Olga wondered how Sergei had failed to see it till it got this close. Maybe because it was silent. Then she heard a faint noise. The thing wasn’t silent, not quite, but it was quiet.
Olga turned back to the tax warehouse and yelled, “Someone go to the tavern and get my idiot husband! Mother Russia has remembered we’re here.”
***
Bernie looked down at the scurrying people in the town of Ufa. “I wondered when they’d notice us.” Bernie felt like he had wandered into a western movie. Fort Apache, maybe. But in any case, it looked like one of the movies that had the wooden stockade surrounding the buildings. A high budget technicolor movie, the sort where the camera zoomed in from on high. He was looking down at a western fort with a town next to it, with just enough Russian bits to make him feel off about it all. The fort was vaguely rectangular, with four watch towers, a bunch of one- and two-story log cabins, and one stone church. Just to the east of the fort was a ramshackle bunch of log cabins, all single story and not overly well made. To the south about three hundred yards were the docks on the Belaya River. The Belaya River was about three hundred yards wide at this point and twisty as all get out. Fort Ufa was on the south end of a loop of river. From looking at the land and where the forest ended, Bernie figured that, come the spring floods, the river was going to come almost up to the fort. It was located as near the docks as they could get without flooding every spring.
“It’s not their fault,” Czar Mikhail said. “Who looks up from a tower?
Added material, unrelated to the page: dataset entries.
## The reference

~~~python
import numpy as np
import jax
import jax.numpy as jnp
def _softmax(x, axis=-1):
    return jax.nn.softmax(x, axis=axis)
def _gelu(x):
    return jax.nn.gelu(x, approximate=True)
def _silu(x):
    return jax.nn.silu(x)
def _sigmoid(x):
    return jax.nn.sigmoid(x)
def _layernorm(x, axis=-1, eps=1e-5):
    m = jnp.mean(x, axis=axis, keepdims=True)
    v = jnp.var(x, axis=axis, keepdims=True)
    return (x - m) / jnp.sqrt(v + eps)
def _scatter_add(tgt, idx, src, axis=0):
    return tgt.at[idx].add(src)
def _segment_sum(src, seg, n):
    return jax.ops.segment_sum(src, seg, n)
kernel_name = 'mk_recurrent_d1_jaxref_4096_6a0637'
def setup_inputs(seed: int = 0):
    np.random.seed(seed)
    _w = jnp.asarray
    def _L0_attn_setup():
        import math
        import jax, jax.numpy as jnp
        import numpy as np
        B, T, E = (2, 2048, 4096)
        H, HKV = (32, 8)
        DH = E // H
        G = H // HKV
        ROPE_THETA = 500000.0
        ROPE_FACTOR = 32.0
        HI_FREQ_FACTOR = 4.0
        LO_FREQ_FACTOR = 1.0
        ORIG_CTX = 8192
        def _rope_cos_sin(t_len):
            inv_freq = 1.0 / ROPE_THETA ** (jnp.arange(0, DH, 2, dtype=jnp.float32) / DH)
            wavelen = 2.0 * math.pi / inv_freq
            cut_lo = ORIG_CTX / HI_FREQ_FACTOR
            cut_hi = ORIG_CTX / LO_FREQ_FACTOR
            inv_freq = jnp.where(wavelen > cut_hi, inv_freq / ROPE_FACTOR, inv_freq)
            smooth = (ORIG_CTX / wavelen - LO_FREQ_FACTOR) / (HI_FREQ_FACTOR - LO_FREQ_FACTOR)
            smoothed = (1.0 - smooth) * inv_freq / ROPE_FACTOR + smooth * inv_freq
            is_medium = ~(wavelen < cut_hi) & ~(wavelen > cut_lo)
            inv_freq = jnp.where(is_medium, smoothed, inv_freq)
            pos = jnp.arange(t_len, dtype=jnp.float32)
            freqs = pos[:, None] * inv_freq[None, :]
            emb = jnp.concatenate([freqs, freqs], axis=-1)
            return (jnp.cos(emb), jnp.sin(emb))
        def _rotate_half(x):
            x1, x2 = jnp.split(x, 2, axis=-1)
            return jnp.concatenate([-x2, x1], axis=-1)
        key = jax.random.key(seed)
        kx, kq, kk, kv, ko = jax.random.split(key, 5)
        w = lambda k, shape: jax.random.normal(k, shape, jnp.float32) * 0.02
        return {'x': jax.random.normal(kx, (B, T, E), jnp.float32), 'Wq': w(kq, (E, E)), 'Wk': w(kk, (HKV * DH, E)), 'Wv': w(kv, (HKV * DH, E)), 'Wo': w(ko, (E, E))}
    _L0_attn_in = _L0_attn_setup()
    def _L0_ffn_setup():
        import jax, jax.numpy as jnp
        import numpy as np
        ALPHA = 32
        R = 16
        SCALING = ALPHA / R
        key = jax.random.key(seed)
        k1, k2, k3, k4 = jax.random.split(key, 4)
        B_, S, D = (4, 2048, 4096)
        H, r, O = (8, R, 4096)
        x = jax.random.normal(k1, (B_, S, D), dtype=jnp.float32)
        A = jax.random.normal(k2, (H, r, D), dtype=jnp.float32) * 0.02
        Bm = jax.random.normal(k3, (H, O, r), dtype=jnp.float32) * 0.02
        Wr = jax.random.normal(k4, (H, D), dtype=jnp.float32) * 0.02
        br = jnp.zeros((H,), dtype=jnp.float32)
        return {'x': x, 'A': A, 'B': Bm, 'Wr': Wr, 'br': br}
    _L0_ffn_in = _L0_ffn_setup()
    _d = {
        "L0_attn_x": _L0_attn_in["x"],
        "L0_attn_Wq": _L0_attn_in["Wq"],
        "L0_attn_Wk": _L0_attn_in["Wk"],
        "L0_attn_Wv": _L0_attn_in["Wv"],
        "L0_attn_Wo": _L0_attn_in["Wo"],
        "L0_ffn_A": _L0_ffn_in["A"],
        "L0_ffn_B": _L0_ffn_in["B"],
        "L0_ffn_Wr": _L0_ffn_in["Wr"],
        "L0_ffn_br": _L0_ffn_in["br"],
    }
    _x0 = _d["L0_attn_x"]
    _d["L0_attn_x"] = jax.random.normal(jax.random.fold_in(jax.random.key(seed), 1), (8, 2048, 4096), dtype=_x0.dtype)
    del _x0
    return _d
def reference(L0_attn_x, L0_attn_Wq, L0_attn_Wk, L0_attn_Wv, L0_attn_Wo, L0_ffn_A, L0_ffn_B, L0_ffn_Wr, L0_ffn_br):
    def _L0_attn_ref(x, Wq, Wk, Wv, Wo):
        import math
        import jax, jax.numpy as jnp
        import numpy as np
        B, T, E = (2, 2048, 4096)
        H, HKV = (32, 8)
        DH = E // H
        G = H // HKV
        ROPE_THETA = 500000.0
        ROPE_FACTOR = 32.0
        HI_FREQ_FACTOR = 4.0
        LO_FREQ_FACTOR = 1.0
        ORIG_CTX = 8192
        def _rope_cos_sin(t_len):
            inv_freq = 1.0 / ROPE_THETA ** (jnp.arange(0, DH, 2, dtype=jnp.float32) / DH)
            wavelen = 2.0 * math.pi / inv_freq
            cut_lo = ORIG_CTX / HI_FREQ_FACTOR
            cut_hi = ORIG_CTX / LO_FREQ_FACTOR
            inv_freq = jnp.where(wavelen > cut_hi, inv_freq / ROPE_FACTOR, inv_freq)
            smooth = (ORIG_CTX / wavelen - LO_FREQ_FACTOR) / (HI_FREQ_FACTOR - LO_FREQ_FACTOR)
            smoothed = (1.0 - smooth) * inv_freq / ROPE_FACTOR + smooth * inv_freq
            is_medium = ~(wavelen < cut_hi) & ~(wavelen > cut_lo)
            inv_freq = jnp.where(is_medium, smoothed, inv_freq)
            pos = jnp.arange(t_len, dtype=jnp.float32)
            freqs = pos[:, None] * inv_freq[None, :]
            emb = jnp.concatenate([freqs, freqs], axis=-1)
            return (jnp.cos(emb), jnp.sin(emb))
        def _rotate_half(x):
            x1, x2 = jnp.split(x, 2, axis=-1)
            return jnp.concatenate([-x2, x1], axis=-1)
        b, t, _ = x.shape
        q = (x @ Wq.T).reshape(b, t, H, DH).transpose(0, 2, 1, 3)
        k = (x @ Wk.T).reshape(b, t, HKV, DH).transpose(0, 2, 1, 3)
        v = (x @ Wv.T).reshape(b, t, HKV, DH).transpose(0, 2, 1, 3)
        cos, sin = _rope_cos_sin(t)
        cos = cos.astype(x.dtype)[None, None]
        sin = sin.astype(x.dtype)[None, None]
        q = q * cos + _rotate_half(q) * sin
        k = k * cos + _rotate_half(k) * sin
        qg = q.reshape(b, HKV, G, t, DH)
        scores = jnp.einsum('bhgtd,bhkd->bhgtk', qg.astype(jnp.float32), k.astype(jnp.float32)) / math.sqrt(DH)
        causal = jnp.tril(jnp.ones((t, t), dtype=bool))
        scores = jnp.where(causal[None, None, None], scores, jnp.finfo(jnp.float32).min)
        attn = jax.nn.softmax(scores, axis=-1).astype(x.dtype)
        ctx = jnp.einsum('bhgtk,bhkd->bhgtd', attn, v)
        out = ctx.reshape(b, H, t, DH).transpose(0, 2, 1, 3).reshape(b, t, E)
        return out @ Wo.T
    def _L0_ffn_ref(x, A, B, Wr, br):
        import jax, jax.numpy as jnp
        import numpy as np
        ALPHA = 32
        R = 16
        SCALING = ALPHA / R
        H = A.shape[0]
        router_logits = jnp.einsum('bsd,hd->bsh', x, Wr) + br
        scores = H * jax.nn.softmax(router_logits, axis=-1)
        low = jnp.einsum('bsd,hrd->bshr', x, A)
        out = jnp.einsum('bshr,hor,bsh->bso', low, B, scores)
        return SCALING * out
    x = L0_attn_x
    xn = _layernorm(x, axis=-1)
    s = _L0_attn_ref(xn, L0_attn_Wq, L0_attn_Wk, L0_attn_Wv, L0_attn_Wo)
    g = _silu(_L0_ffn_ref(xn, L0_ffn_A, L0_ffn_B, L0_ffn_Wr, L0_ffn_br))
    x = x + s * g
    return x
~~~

You watch the horizon, or the woods.”
“Prepare to drop anchor,” shouted Colonel Nikita “Nick” Ivanovich Slavenitsky. He was the commander of the Russian Air Force by personal appointment of Czar Mikhail. The crew made preparations, then a weighted spear with a line attached was dropped from the bow of the dirigible. It fell a hundred yards and landed in the mud next to the river, sinking several feet with the force of its fall. It was a stopgap measure to use if you didn’t have proper dirigible docking facilities.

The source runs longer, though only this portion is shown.